Вдруг на поляне мелькнула тень, за ней — другая. Зайчихе показалось, что она грезит наяву. Но тени появились снова, на мгновение замерли и потом опять качали свой фантастический бег. Сомнений не оставалось: это была пара зайцев. И тогда старая отшельница поняла, почему черный враг — ночной охотник — снова появился на острове.
И вдруг дикая ярость, насколько может быть дикой ярость зайчихи, всколыхнула ее сердце. Значит, она ошиблась, считая себя единственной хозяйкой острова. Но вместо того чтобы примириться с этой ошибкой, зайчиха рассвирепела, негодуя на сородичей за то, что они захватили ее владения. Что же вы хотите? Ведь она была зайчихой, которая, как почти всякое разумное существо, могла и ошибаться и злиться.
Старость и одиночество сделали ее дикой и себялюбивой. Появление зайцев огорчило ее больше, чем приход черного человека, а когда она, выйдя из своего укрытия и приблизившись к песчаной прогалине, увидела, что это была пара влюбленных, боль стала еще острей, а злоба неистовее.
Это не помешало зайцам по-прежнему бегать, скакать и резвиться. Жирная самочка с полупрозрачными ушами, розовыми внутри и белыми снаружи, кокетливо играла со своим возлюбленным: делая вид, что не замечает его, она бегала, растягивалась на песке, а когда он к ней приближался, вскакивала и удирала. Заяц был худ и изнурен страстью и желанием, он не замечал ничего, кроме зайчихи, неотступно преследовал и настигал ее. Они были веселы и беззаботны, как все счастливые влюбленные на свете.
Старая зайчиха смотрела на них не отрываясь, и даже когда прелестная парочка, вдоволь напрыгавшись и наигравшись, исчезла с полянки, она осталась на своем наблюдательном посту. Сжавшись в комок, она насторожила длинные уши, дрожавшие под ветром, как сухие листья.
Прошло несколько дней. Луна теперь поднималась не очень высоко над горизонтом, и вечера стали совсем темными.
Старая зайчиха не вернулась на берег пруда, потому что боялась охотника. Она затаилась в густых зарослях и лишь изредка, по ночам, приходила к полянке, на которой весело резвились влюбленные.
Но однажды она услышала выстрел, за ним второй, вслед за ними прозвучали вдали другие — неясные, смутные, как бы повторенные эхом.
И в ту ночь, хотя это была тихая теплая ночь, словно созданная для влюбленных, и молодой месяц сиял сквозь голые ветви тополей, влюбленная пара так и не появилась.

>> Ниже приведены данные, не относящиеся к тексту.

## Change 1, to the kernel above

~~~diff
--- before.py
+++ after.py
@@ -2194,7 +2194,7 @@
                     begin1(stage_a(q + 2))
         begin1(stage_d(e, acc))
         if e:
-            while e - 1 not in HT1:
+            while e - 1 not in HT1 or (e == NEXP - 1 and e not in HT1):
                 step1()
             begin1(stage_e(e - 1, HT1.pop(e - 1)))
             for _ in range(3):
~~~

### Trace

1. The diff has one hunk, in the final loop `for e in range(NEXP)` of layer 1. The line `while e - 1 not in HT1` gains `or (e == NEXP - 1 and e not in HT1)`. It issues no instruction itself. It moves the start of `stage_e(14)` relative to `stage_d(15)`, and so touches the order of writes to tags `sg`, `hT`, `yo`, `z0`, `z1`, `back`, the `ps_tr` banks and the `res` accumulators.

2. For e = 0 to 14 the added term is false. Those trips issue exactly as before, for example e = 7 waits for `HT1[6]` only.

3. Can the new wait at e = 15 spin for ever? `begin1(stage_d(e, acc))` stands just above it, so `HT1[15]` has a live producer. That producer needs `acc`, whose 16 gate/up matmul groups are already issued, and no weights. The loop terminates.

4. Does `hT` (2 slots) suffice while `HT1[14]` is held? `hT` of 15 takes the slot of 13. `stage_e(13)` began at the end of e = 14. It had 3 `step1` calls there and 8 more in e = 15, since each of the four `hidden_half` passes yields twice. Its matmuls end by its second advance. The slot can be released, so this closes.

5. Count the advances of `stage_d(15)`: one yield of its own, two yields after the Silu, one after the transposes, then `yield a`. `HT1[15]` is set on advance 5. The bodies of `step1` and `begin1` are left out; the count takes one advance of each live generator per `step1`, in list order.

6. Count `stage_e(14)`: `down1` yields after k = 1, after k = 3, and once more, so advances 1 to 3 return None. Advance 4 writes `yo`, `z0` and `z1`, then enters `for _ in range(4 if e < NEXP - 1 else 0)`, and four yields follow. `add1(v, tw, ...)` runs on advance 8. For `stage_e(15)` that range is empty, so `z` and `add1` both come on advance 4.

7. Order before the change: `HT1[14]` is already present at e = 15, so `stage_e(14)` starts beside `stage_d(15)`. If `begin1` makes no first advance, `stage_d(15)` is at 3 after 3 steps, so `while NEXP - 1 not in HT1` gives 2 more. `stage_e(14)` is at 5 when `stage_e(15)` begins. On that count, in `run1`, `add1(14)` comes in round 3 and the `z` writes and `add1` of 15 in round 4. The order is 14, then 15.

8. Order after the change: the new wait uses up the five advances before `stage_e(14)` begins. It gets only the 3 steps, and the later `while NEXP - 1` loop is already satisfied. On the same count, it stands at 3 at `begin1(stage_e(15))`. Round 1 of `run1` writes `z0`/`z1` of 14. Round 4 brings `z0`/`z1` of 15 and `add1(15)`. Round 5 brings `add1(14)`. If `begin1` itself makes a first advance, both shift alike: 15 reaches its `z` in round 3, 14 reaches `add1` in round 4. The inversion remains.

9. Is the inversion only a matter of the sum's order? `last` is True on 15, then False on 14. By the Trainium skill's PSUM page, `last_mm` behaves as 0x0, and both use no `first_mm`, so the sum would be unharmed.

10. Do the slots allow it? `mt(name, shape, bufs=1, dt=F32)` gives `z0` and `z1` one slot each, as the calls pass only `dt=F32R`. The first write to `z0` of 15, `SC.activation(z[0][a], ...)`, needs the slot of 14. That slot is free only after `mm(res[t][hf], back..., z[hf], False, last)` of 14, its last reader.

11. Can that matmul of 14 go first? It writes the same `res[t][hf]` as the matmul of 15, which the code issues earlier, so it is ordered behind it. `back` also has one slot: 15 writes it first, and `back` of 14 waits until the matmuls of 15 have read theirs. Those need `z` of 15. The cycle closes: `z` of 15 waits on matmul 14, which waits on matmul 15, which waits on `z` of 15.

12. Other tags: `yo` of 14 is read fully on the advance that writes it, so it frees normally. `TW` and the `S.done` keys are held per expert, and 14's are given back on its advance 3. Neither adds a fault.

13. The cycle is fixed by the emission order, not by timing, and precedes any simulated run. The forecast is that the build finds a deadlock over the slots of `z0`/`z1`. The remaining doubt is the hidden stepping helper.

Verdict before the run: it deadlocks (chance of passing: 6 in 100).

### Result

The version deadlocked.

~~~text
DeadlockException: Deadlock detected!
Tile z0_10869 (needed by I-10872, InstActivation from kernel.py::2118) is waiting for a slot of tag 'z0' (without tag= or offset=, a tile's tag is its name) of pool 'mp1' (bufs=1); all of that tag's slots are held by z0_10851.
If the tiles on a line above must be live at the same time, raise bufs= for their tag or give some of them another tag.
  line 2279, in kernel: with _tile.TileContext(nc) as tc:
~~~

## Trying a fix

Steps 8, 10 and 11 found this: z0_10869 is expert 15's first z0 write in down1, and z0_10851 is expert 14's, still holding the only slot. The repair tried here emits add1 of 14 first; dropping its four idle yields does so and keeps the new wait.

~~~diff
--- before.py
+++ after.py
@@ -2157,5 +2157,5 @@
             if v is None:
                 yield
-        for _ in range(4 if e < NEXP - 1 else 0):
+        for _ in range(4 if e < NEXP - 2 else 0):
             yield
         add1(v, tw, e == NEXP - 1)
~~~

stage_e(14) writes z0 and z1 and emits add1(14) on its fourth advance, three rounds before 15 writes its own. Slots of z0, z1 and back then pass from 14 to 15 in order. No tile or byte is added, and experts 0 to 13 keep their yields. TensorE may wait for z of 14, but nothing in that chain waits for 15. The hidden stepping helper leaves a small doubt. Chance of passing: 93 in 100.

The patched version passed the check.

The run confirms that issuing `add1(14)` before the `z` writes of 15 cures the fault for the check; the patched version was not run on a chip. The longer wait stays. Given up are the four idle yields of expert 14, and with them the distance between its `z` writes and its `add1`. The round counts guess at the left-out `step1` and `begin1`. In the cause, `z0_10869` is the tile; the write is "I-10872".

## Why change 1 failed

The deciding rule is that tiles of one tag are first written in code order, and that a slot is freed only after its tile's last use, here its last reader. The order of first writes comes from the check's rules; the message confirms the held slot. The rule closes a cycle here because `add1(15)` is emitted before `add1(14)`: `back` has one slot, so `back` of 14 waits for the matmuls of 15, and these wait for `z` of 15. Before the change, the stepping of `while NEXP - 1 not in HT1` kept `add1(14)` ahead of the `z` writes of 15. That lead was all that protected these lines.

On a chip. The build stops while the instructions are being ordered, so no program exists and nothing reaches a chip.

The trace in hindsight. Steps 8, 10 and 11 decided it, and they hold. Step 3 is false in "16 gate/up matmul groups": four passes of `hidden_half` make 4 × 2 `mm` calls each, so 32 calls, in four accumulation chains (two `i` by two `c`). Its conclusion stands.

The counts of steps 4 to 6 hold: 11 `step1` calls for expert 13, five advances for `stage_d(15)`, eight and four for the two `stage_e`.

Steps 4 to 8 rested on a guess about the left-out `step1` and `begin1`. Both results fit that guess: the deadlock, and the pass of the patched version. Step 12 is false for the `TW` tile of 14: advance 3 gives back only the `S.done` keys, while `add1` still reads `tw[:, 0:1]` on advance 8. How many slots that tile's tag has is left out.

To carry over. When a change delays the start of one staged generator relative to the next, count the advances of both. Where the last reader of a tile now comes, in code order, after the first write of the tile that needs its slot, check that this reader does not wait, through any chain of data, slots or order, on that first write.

Их, должно быть, убил черный человек. Старая зайчиха ощутила такую жестокую радость, что принялась скакать по песку, еще хранившему следы бедных влюбленных.

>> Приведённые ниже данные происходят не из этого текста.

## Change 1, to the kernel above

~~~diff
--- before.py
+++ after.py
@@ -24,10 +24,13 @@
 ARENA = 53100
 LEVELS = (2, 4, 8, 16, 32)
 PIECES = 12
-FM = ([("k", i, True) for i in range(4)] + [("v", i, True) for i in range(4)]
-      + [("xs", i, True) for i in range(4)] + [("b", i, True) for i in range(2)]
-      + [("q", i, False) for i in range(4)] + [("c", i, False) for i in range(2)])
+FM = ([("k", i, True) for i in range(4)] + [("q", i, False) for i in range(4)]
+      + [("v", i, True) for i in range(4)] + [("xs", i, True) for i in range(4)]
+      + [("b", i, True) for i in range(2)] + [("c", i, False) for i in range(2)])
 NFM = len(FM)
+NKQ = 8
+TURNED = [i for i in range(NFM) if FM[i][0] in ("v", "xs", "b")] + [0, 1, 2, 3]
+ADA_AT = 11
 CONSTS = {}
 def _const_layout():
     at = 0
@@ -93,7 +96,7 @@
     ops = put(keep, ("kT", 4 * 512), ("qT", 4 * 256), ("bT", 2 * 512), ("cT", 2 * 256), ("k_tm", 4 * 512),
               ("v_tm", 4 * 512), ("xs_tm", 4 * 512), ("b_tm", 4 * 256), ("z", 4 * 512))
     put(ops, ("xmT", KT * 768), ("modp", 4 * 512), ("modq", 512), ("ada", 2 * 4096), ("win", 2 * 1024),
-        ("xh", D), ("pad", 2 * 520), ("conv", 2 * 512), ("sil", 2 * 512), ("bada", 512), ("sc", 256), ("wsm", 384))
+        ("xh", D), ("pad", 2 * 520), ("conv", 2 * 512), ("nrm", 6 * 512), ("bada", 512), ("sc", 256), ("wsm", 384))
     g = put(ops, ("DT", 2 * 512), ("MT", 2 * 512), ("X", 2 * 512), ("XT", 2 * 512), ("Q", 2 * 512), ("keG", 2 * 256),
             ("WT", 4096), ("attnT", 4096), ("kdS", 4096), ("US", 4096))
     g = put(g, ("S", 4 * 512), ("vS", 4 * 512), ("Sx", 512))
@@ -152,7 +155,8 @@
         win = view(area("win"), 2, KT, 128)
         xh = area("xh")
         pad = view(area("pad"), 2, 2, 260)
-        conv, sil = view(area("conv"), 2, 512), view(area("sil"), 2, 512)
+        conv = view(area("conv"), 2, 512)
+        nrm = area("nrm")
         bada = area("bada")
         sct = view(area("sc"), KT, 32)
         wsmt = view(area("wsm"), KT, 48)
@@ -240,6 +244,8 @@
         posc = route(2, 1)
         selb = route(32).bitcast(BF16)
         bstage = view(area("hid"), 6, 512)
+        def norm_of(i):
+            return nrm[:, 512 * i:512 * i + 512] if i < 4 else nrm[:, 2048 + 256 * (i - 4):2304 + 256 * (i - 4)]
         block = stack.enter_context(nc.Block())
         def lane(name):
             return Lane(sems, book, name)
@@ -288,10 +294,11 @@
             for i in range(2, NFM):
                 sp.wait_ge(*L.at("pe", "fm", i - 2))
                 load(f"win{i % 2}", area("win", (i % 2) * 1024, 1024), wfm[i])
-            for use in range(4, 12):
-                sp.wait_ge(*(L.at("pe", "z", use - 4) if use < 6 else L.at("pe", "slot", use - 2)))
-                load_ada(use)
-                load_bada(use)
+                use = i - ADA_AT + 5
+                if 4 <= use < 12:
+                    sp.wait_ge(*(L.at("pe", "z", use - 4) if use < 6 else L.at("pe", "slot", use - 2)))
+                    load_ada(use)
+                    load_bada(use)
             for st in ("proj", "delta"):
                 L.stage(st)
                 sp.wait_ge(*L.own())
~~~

Но шум шагов человека заставил ее удрать. Ничего не видя перед собой, задыхаясь, она бежала и бежала по лесу, пока не пересекла весь остров и не добралась до противоположного берега, где прежде никогда не бывала. До самой зари она просидела в укрытии.
На заре она снова двинулась в путь. Туман окутывал землю, и с кустов падали крупные капли ледяной воды. Обследовав лес, зайчиха спустилась на дно небольшой ложбинки и тут обнаружила нечто такое, что растрогало даже ее черствую душу: она нашла заячий выводок. В нем было два толстеньких зайчонка с прозрачными ушами и блестящими, неподвижными глазками. Видно, их оставила супружеская пара, убитая охотником.
Один из зайчат лизал уши и голову своего братца. Увидев зайчиху, он вытянул мордочку, но тут же испуганно отпрянул назад.
Зайчиха прошла мимо, потом вернулась и снова взглянула на игравших и лизавших друг друга бедных зайчат.
День выдался холодный, печальный, к вечеру пошел дождь, и зайчиха вернулась в свое старое логово между стволами деревьев на высоком берегу пруда. А дождь все лил и лил. Но старую зайчиху это не огорчало: ведь дождь означал конец хорошей погоды и нес с собой одиночество и безопасность. Песок на острове скоро размокнет, и ни один охотник не осмелится больше бродить по голому затопленному лесу.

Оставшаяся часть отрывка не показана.